The fracking earthquake rules aren't a mistake, they're the point
Jim Ratcliffe at Ineos is threatening to take his ball home over the rules about earthquakes and fracking. As of course he’s every right to, if the conditions for investment are unattractive then entrepreneurs can indeed go and do something else and elsewhere. This being one of the points that sensible people continually make, make taxes too high, regulation too restrictive, and new things won’t be appearing any time soon. Over time the country will be poorer than if taxes were lower, regulation less restrictive, as a result of that onward march of the application of technology which doesn’t happen.
With respect to fracking though this is the point of the regulatory regime:
Sir Jim Ratcliffe's Ineos has launched a stinging attack over the way fracking is being regulated, claiming the industry "is being stopped from moving forward".

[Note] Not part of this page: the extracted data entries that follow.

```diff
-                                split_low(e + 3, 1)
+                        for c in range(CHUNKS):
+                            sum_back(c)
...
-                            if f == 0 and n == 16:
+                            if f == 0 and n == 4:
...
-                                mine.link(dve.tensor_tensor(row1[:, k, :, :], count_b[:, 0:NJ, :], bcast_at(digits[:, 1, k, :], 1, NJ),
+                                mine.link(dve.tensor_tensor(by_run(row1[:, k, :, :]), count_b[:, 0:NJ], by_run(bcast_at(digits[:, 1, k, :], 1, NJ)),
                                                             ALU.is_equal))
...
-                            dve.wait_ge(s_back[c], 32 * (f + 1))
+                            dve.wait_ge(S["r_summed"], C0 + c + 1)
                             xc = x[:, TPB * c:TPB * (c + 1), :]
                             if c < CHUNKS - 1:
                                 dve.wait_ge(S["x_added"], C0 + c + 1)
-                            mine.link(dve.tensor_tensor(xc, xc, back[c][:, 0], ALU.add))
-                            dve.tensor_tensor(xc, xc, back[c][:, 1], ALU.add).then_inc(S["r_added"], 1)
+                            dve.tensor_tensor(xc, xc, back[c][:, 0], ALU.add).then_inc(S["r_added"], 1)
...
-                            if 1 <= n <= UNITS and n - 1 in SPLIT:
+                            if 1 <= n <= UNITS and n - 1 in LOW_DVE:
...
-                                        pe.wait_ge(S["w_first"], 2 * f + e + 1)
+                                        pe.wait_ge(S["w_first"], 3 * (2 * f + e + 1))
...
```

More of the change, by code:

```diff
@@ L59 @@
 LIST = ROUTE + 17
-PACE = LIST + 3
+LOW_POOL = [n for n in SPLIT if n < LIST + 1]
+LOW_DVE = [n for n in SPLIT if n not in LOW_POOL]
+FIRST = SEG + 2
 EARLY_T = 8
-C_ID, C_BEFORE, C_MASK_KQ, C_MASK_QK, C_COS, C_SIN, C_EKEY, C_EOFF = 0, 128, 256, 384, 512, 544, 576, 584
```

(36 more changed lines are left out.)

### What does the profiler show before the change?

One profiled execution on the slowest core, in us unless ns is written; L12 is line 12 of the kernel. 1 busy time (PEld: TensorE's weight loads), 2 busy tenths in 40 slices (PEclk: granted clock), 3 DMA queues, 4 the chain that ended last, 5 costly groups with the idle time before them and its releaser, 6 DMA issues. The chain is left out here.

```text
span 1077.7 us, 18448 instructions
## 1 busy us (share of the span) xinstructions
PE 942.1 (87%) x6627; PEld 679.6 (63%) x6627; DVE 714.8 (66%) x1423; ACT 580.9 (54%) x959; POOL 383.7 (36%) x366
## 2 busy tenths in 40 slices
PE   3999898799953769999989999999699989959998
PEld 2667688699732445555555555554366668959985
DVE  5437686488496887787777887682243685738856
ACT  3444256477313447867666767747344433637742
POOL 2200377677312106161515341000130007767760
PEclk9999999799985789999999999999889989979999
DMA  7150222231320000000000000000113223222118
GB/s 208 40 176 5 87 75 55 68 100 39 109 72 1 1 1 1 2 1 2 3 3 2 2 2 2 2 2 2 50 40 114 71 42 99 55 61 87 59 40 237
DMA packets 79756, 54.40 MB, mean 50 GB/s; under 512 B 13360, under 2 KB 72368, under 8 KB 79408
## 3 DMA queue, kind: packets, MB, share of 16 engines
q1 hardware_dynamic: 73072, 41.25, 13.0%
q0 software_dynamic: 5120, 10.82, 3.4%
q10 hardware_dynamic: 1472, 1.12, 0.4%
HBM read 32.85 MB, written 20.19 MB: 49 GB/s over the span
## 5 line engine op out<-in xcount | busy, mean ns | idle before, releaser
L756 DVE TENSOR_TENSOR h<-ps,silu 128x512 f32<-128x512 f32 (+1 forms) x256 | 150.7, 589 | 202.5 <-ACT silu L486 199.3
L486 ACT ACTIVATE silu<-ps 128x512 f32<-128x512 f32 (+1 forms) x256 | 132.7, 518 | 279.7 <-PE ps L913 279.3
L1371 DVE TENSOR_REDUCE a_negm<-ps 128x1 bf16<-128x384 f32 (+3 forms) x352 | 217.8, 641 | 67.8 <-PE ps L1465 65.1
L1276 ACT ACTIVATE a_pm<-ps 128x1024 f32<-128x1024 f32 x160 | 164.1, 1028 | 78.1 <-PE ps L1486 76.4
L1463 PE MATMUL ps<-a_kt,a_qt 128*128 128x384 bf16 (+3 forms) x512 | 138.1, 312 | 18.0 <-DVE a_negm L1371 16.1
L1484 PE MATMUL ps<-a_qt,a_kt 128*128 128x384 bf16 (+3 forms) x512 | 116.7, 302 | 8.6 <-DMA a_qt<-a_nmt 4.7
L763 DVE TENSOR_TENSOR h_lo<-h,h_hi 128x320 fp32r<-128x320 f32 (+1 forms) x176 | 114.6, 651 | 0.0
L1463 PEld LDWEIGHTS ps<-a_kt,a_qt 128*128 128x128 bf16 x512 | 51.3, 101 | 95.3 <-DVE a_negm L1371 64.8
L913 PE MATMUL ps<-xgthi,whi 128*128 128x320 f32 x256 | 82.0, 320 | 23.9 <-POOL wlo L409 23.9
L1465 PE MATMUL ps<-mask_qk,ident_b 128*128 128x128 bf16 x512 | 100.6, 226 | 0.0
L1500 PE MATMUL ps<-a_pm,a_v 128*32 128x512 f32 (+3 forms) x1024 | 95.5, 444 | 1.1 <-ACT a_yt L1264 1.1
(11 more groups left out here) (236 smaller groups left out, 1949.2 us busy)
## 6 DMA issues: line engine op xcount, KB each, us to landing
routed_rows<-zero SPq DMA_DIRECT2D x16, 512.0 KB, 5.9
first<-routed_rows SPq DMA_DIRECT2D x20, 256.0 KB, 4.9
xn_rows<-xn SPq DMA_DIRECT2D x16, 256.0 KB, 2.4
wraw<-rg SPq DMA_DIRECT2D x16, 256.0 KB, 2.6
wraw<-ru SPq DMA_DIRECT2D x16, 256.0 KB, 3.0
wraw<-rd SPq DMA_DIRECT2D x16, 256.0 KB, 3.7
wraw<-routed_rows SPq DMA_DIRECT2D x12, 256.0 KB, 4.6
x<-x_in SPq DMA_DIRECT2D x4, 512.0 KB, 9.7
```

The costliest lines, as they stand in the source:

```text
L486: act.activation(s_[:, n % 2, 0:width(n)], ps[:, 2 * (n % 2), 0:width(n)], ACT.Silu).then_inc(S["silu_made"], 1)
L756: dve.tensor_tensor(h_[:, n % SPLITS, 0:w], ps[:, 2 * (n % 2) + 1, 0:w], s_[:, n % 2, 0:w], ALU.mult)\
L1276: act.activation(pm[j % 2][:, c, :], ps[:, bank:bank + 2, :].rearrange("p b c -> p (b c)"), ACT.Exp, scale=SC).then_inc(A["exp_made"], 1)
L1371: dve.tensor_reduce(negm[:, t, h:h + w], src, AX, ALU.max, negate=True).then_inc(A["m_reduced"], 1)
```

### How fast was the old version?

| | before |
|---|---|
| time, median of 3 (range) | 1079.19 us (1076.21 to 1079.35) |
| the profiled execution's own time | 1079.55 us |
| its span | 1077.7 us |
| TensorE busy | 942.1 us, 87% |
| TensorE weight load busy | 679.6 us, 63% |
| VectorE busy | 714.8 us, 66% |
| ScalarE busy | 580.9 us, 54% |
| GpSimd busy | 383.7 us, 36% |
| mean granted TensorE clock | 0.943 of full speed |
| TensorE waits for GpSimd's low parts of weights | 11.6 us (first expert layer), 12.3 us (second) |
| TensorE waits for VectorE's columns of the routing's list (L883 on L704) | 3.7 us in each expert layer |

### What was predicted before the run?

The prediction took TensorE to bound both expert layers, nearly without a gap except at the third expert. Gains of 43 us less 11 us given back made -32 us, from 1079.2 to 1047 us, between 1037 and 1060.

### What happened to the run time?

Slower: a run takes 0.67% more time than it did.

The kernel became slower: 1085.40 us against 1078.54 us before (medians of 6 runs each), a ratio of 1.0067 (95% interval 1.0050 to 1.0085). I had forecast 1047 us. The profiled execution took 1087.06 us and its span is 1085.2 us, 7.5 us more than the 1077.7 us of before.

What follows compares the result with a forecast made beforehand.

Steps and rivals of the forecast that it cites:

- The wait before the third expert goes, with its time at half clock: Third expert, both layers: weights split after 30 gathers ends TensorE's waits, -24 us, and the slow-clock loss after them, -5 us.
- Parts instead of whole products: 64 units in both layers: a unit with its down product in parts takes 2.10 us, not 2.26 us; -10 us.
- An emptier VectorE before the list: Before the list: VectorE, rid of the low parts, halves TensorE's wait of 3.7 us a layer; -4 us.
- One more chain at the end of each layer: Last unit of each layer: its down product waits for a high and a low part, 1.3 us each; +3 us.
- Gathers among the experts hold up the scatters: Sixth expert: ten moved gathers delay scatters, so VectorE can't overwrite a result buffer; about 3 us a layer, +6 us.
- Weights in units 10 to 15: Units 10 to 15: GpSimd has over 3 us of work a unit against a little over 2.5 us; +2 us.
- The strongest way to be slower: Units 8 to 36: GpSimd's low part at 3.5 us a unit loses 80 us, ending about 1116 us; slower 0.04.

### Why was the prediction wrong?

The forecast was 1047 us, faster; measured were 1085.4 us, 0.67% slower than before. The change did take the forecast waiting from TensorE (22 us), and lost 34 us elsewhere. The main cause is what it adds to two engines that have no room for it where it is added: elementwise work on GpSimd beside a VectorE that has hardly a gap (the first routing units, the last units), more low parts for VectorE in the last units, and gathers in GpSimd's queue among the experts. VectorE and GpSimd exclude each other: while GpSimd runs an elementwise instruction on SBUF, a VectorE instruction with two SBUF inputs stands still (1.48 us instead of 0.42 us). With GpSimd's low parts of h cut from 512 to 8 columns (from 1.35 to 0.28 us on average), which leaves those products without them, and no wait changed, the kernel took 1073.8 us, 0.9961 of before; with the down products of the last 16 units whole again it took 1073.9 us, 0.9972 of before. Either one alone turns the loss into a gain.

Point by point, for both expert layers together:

The petrochemicals and energy giant, owned by Britain's wealthiest man and one of two companies with the right to undertake fracking in England, has threatened to walk away from operations unless regulations are loosened.

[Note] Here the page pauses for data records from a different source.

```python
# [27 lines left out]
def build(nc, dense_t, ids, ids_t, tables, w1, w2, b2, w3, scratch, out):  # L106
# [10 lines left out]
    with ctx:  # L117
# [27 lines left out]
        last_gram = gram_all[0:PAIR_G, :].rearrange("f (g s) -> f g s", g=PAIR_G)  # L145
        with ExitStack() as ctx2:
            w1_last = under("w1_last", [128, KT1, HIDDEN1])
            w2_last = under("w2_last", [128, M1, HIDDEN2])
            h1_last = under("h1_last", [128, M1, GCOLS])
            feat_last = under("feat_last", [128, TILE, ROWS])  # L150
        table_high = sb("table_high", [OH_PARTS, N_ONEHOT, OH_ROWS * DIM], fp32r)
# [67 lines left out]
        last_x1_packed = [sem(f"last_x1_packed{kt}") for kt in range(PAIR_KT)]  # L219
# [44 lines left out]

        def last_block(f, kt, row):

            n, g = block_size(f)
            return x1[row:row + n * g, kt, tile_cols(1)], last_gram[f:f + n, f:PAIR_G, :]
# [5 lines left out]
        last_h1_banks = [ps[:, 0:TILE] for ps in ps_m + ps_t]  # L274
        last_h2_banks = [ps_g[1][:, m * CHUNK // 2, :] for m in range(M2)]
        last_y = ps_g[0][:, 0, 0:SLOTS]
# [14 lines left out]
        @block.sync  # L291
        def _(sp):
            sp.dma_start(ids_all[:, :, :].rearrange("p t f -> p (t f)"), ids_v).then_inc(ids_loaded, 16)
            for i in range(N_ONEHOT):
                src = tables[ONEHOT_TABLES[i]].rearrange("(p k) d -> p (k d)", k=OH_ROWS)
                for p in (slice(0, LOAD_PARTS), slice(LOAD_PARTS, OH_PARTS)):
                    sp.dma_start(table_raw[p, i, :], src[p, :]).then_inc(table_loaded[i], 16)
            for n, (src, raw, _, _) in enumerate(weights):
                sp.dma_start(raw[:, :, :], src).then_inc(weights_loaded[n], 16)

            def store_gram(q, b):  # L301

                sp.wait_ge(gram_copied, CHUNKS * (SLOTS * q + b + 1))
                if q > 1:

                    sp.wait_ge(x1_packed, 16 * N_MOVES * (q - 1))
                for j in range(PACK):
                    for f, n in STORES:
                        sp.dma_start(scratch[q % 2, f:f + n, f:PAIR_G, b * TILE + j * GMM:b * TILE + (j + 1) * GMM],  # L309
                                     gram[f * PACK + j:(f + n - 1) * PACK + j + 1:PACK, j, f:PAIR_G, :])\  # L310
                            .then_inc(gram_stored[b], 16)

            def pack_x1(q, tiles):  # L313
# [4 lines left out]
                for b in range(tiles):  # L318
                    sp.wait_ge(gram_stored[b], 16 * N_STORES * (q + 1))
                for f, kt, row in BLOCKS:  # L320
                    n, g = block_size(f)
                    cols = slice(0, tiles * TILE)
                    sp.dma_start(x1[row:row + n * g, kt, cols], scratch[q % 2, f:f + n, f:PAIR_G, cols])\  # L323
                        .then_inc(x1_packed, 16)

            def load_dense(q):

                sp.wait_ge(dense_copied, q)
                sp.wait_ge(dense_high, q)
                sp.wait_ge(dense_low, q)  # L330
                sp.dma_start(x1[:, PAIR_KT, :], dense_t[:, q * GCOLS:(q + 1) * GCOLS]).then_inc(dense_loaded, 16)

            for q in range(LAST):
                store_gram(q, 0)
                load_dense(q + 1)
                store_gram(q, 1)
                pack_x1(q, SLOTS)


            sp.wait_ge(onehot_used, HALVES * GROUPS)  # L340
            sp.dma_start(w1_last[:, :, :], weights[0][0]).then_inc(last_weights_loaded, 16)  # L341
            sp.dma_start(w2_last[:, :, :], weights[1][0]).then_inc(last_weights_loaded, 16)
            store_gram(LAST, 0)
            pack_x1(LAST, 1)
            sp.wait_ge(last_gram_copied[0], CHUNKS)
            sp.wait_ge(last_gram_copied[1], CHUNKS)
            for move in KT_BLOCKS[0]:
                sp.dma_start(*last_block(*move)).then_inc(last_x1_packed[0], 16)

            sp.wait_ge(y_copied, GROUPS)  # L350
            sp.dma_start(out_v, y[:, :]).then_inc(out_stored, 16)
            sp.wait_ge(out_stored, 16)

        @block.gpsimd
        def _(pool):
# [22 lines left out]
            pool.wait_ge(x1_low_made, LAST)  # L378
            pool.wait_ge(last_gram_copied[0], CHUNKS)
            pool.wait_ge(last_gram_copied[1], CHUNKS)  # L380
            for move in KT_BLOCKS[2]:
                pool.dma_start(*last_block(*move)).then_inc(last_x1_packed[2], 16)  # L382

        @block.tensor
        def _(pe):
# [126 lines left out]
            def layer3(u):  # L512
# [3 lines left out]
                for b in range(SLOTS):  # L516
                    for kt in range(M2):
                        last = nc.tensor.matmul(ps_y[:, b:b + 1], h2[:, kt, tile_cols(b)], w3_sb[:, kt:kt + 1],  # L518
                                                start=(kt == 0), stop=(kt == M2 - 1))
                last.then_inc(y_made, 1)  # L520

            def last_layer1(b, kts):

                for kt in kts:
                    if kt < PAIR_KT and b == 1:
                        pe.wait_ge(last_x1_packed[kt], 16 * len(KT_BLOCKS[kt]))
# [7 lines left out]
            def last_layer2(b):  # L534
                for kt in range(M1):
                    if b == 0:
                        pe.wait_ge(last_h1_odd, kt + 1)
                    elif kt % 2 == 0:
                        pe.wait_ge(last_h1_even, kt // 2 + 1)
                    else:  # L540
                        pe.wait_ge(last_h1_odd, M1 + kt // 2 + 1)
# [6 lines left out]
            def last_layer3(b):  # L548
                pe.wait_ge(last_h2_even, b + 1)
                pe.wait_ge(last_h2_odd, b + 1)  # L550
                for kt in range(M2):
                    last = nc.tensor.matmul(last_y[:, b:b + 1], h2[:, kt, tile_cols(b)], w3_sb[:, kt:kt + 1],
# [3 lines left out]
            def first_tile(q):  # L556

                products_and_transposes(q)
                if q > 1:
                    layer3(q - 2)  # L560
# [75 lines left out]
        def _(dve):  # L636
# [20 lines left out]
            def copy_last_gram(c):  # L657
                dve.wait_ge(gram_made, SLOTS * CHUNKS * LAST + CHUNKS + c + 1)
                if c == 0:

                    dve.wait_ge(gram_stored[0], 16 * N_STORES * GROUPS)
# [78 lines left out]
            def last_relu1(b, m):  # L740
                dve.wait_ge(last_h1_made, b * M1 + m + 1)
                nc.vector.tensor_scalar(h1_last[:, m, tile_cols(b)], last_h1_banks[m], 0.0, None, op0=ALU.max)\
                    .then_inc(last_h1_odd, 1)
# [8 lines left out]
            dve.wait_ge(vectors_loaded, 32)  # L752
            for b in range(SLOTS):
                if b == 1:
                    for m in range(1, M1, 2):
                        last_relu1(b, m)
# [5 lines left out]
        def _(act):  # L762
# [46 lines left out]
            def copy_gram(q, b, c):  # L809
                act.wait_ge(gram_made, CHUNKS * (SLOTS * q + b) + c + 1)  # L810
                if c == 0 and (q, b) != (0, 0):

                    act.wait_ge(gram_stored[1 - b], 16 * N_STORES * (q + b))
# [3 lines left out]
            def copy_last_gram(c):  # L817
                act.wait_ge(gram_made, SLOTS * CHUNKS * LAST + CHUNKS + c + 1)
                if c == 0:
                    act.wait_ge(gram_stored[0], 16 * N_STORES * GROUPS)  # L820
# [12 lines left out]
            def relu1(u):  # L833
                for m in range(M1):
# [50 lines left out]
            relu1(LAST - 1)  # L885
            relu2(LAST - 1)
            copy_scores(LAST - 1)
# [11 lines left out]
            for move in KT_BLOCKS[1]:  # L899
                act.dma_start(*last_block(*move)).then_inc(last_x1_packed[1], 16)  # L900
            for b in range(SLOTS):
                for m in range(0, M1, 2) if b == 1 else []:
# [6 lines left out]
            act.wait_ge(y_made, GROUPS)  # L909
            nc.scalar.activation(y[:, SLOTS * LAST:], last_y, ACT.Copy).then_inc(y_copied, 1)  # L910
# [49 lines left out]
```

Fracking must be halted if tremors of 0.5 or more on the Richter scale are triggered - a limit Sir Jim's company wants revising to a more "sensible" level.
The point being that there are those who oppose fracking on basic, even philosophic, grounds. They were able to get that 0.5 limit put in place. Not because it’s a sensible number or anything, but so that it’s an entire and complete barrier to anyone doing any fracking. By their lights this is a Good Thing. Britain is left poorer by not being able to use a cheap and abundant energy source.
As to proof that it’s not a sensible number, the British Geological Survey lists recent earthquakes. In the first 15 days of this month there were quakes over that 0.5 limit in Silecroft, Middlesbrough, Newdigate, Blairlogie, Hodnet and County Donegal. Two of those were felt by no human being at all or whatsoever. Fracking is, under the law, banned in those places for some number of days this month. No one has been fracking in any of those areas.
Ratcliffe is stating that this 0.5 limit precludes anyone fracking effectively or economically. Yes, he’s right. But to those who instituted the limit that’s the very point. They positively insist that we must all be poorer.